Q: Was my dad's Income Only Medicaid Asset Protection Trust a good idea? Need to use trust income to pay for elder care.
About 6 years ago, my dad went into an assisted living facility and, AT THAT TIME, a lawyer put most of his assets in an Irrevocable Income-Only Medicaid asset protection trust. At the time, costs were reasonable ($3500/month) and he had a good Long Term Care policy. My dad went through with this plan. Well, 3 years ago, he had to move to a higher level of care assisted living facility ($7500 / month) and his LTC policy is now exhausted. In 2 years, he will be out of personal assets. I'm worried that the lawyer's plan isn't working as expected. She seemed to have anticipated him staying in the cheaper facility for much longer and then going to a Medicaid accepting nursing home if his health got worse. She didn't seem to anticipate his current situation, where he needed a higher level of care assisted living home, but not nursing. Is this an uncommon situation? What is the typical advice?

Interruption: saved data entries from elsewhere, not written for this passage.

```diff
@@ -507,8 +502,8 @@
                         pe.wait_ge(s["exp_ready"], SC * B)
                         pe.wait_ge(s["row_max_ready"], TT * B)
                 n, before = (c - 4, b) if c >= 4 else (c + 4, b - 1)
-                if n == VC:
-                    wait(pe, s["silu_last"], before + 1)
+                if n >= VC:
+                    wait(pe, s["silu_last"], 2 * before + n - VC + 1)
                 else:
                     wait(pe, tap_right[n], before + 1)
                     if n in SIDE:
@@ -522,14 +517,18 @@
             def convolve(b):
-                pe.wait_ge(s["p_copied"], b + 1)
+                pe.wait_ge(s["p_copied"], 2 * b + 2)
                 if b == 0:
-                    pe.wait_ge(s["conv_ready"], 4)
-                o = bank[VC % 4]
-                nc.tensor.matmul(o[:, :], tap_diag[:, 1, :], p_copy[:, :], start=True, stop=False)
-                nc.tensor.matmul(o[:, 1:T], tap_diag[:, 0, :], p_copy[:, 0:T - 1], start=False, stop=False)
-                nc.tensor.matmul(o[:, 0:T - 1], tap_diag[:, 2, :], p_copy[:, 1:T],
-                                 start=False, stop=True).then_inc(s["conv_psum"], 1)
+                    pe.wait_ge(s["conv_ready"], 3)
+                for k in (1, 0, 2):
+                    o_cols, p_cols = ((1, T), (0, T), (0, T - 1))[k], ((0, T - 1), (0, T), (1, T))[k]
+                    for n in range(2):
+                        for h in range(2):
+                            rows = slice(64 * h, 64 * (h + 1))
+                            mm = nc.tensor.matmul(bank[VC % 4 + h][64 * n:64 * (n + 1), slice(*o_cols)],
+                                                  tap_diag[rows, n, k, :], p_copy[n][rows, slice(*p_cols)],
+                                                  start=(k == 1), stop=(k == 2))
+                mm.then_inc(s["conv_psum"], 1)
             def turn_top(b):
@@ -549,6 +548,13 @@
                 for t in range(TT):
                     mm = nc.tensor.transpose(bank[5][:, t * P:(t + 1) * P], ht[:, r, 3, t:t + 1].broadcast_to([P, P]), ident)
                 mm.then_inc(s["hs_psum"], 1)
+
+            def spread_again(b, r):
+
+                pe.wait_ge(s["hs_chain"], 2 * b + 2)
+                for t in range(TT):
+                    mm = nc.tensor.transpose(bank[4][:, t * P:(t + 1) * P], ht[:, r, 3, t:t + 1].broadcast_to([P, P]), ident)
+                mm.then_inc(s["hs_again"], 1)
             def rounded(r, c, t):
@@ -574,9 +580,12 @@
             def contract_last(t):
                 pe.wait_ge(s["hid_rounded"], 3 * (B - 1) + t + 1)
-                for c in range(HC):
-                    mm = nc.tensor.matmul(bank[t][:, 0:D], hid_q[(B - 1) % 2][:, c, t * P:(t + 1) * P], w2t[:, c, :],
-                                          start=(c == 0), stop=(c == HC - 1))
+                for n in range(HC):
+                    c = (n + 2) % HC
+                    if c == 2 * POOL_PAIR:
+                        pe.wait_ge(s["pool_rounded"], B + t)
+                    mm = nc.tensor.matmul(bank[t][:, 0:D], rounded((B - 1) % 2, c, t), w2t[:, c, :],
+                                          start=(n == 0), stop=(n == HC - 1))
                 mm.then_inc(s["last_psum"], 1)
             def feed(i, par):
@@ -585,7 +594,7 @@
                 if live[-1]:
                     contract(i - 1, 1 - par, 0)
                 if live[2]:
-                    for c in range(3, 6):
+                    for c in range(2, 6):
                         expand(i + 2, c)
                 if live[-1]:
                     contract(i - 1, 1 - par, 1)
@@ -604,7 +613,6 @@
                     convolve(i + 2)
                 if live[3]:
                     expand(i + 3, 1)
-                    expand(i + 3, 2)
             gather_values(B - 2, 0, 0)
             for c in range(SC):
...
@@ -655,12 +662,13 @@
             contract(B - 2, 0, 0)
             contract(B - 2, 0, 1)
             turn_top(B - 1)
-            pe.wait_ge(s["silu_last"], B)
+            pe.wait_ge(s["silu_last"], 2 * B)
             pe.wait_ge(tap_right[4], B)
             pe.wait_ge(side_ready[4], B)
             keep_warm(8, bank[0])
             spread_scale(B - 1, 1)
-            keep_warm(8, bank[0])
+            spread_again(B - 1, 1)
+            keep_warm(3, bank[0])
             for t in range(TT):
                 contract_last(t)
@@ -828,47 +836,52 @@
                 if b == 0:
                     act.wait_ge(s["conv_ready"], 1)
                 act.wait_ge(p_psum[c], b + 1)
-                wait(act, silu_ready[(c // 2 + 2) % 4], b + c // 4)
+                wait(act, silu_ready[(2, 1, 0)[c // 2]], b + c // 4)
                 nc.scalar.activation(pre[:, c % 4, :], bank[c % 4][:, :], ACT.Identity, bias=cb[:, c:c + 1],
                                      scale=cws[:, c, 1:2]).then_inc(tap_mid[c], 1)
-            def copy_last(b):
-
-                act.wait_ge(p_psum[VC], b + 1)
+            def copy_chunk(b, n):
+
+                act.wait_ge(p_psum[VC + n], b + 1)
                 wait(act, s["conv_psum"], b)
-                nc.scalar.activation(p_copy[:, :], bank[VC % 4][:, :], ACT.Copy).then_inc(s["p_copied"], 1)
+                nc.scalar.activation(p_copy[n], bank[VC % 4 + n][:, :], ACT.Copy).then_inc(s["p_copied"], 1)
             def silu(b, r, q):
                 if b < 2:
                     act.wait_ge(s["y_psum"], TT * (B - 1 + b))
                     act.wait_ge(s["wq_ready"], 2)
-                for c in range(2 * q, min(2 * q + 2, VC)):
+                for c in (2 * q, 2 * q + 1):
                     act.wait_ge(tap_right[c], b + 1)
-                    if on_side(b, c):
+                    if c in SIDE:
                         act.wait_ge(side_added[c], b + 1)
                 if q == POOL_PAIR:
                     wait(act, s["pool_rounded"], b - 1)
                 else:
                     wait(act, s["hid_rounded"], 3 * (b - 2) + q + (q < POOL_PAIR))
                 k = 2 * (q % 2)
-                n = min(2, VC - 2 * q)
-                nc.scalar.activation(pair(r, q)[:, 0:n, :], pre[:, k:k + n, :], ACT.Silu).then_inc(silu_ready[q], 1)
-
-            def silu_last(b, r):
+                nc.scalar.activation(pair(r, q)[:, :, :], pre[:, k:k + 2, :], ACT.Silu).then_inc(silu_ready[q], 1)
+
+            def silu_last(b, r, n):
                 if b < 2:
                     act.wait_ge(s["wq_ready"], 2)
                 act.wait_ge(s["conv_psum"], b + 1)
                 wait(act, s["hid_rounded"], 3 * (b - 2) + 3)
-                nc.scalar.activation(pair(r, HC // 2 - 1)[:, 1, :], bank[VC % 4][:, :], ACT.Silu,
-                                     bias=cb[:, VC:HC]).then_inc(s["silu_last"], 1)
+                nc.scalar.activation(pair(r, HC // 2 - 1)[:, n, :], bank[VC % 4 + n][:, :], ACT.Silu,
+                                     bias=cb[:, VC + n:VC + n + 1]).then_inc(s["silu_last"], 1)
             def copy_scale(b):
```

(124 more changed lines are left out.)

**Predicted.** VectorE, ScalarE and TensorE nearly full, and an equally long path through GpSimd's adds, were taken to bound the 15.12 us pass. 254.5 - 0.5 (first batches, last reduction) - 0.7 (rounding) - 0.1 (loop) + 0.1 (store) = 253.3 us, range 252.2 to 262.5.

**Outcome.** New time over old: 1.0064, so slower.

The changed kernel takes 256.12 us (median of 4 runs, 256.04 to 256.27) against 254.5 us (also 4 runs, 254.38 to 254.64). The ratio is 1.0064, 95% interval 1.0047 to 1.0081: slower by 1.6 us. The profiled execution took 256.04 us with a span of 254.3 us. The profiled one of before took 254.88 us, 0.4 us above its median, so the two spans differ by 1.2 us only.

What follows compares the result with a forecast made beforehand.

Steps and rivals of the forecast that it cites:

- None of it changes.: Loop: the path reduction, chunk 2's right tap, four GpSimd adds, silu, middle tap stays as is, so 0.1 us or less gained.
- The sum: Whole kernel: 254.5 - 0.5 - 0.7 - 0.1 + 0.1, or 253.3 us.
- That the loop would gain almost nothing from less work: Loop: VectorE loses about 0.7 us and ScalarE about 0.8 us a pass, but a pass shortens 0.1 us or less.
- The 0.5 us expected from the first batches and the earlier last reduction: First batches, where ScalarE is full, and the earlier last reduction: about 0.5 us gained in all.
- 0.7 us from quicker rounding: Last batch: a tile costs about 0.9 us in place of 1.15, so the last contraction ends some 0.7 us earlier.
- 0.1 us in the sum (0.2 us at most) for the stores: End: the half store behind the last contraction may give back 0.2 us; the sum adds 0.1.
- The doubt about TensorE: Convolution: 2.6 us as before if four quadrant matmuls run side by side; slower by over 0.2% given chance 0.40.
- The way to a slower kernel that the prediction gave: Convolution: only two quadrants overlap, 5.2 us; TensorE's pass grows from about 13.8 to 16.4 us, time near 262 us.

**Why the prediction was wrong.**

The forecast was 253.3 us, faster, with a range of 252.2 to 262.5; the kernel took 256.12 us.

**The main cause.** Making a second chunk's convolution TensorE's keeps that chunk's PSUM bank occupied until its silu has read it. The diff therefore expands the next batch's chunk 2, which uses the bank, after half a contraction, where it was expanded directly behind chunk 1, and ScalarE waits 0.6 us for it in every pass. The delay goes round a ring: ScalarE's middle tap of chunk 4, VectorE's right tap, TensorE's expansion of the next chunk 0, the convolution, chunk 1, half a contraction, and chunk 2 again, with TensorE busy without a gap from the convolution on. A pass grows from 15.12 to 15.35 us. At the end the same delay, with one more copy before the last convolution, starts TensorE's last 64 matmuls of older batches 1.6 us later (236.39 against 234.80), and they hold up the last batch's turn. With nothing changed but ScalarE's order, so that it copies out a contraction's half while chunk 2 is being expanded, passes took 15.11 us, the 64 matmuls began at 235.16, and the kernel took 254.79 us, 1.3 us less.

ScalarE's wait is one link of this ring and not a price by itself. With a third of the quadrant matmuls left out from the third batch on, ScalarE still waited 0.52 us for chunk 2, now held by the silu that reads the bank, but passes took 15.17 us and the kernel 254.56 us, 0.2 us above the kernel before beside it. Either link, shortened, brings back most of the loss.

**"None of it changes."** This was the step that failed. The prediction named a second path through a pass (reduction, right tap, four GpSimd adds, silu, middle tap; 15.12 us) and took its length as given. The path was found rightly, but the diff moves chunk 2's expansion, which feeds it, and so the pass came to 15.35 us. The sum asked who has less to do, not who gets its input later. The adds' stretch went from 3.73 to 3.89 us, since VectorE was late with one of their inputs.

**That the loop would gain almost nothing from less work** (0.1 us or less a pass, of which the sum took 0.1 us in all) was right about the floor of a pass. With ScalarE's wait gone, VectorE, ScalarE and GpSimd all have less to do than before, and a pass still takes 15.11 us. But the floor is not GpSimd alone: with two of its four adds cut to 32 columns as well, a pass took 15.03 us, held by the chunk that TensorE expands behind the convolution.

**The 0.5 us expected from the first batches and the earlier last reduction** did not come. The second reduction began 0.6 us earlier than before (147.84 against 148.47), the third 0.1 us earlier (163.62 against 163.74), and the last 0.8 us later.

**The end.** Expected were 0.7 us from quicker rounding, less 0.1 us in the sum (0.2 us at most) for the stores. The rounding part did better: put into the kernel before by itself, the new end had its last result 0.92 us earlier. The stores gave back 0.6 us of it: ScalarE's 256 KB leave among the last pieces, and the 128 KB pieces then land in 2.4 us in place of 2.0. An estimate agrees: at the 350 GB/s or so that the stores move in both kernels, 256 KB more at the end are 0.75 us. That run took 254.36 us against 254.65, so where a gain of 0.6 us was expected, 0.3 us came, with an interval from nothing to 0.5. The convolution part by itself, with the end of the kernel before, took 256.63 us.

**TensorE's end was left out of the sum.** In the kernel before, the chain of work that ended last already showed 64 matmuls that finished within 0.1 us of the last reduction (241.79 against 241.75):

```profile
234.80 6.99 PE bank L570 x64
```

A: Except in California (where the lookback period is only 2.5 years), the Medicaid lookback period is 5 years. That means Medicaid pre-planning must be done at least 5 years in advance of the need for long-term care. When it comes to Medicaid pre-planning, an accurate crystal ball is extremely helpful, but nobody seems to have one that works, so all we can do is hope for the best.

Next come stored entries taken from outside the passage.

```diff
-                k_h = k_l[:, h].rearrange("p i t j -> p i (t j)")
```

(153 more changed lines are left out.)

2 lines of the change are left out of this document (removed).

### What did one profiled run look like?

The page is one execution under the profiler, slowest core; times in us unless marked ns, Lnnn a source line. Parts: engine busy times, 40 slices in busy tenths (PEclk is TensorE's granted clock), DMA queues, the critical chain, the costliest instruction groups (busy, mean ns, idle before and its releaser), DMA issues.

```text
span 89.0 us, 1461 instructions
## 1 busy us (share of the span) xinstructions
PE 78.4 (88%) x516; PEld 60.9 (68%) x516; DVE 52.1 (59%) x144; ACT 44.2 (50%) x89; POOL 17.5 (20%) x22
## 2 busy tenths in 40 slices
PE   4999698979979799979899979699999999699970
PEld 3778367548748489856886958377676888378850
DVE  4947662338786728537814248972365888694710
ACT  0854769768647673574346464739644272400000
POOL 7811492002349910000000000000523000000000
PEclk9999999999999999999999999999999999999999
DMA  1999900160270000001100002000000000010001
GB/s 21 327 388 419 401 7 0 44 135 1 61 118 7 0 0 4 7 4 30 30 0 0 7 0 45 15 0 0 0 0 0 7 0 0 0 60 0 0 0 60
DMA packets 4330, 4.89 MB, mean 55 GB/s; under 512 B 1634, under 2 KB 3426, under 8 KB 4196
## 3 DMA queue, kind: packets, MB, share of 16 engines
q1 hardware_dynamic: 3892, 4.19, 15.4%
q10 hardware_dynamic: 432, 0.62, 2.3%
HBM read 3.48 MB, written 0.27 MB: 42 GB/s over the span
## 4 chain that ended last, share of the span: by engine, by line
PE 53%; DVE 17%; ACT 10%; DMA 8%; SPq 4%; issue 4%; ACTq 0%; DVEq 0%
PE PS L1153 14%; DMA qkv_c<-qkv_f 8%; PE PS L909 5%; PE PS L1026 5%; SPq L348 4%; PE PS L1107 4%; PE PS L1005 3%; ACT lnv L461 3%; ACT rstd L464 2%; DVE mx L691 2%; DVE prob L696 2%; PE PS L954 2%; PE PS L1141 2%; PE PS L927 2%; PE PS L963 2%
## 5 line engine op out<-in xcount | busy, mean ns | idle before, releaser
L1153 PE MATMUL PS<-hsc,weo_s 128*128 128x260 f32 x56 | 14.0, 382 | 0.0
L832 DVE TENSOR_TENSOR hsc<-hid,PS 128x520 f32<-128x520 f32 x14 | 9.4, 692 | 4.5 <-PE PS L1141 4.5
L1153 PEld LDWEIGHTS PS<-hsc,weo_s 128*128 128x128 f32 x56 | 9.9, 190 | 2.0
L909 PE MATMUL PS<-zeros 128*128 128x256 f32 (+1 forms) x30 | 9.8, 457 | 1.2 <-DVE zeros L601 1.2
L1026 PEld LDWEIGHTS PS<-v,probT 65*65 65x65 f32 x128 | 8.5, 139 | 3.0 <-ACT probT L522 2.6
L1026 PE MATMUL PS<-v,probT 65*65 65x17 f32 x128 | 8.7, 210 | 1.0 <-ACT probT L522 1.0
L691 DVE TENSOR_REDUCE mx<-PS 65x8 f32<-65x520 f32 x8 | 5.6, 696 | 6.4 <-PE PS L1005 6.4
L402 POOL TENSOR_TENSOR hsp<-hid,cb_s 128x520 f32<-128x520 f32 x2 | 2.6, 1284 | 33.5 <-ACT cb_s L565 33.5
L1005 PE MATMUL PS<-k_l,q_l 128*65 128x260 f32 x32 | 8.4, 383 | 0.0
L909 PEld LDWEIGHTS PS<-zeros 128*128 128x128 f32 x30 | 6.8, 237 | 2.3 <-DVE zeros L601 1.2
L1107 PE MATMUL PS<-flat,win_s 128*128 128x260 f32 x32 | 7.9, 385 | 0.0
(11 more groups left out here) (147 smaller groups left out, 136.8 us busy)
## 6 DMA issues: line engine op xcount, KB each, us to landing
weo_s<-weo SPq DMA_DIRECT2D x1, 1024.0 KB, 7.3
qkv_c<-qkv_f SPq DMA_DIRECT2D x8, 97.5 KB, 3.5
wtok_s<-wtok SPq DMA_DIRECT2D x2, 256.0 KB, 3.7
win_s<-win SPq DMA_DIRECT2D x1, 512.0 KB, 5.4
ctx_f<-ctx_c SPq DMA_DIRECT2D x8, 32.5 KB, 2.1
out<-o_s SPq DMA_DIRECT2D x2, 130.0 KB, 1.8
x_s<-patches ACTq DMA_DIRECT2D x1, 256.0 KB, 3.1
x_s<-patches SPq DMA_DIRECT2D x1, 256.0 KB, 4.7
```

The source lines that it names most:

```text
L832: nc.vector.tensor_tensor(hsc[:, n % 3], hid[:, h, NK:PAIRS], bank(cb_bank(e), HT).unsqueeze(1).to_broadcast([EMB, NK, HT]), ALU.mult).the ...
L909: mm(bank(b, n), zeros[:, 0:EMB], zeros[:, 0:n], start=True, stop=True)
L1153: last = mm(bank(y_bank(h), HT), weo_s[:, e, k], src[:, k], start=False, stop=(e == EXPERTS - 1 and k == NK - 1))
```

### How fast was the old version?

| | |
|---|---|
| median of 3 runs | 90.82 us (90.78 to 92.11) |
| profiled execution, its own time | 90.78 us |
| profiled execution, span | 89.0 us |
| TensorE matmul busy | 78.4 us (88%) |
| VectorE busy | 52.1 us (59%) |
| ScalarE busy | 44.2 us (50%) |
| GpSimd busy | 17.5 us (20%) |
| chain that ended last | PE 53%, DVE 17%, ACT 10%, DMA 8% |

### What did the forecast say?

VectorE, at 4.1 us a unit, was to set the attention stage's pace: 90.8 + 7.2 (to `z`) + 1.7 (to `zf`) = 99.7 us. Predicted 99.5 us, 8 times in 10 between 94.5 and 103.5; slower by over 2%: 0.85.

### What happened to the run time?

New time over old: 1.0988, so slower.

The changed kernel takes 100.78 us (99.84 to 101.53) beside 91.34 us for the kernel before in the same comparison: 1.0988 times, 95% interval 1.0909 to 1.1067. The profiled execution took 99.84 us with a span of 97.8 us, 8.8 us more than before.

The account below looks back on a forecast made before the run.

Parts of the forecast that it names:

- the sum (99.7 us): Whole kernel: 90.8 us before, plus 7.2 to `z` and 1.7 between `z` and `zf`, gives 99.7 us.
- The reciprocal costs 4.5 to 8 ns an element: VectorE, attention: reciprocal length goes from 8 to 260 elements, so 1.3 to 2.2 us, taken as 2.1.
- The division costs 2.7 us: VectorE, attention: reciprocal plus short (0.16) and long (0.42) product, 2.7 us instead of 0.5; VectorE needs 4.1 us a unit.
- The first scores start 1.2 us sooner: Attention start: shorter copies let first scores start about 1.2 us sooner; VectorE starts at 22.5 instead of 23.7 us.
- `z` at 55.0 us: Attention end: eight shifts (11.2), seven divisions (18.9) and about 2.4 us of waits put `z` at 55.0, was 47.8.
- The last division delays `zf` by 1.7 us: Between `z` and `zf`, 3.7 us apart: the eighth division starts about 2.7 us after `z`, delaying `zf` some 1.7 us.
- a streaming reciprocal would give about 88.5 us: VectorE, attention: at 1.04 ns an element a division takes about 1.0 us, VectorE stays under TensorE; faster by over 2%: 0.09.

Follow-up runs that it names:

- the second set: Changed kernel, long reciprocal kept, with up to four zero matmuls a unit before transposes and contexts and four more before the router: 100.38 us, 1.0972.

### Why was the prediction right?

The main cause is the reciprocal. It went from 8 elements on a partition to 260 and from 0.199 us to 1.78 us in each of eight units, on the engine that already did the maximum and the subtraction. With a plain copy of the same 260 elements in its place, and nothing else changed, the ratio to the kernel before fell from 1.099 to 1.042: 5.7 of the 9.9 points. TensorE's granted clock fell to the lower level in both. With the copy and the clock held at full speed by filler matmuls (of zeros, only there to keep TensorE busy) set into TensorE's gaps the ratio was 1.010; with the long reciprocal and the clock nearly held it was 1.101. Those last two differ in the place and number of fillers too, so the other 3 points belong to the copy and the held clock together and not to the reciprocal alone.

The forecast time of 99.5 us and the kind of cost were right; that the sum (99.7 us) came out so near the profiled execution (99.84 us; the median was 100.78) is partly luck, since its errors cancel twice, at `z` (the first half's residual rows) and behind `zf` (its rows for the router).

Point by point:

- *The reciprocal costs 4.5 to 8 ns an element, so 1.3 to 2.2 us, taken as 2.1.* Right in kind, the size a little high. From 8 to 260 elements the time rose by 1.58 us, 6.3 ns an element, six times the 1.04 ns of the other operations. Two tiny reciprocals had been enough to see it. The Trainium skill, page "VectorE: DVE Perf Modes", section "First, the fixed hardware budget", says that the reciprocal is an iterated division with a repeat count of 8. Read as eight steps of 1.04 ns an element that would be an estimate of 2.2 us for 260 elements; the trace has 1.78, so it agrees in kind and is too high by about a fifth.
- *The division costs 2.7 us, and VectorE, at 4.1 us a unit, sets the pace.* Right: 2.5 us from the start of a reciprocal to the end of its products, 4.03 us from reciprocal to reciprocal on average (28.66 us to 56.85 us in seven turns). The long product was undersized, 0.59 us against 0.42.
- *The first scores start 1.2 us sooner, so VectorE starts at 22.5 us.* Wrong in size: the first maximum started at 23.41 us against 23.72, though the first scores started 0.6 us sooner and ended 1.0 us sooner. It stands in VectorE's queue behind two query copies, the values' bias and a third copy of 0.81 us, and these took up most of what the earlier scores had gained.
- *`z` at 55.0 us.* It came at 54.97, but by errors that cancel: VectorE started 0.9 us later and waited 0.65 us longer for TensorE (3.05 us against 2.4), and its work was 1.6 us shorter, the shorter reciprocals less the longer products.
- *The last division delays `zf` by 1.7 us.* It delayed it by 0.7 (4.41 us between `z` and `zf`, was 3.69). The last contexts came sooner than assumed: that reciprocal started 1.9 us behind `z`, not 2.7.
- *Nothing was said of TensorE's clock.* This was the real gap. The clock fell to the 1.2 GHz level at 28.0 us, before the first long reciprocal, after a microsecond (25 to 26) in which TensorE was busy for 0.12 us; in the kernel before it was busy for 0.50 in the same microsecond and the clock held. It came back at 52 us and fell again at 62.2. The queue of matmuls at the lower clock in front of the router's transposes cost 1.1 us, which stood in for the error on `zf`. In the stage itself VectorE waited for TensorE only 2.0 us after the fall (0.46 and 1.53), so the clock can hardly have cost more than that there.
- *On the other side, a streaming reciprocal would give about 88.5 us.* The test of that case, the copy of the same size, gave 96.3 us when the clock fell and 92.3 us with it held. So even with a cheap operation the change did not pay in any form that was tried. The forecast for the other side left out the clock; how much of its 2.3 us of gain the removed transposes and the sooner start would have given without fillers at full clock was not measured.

Yes, it does happen that the Medicaid pre-planning client does not quite make it a whole five years before needing long-term care. When that happens you should go back to the attorney that did the planning and ask what the next step is. He or she did not do anything wrong, so you are not approaching the attorney to berate him or her. The attorney has a pretty detailed file and can re-calculate numbers based upon the current situation and make a recommendation. Number crunching is required to determine what makes the most sense financially. It might be best to private pay until the 5 year mark is reached and then apply for Medicaid. Or, it might make sense to "undo" the planning (gift everything back) and then do crisis planning using different techniques.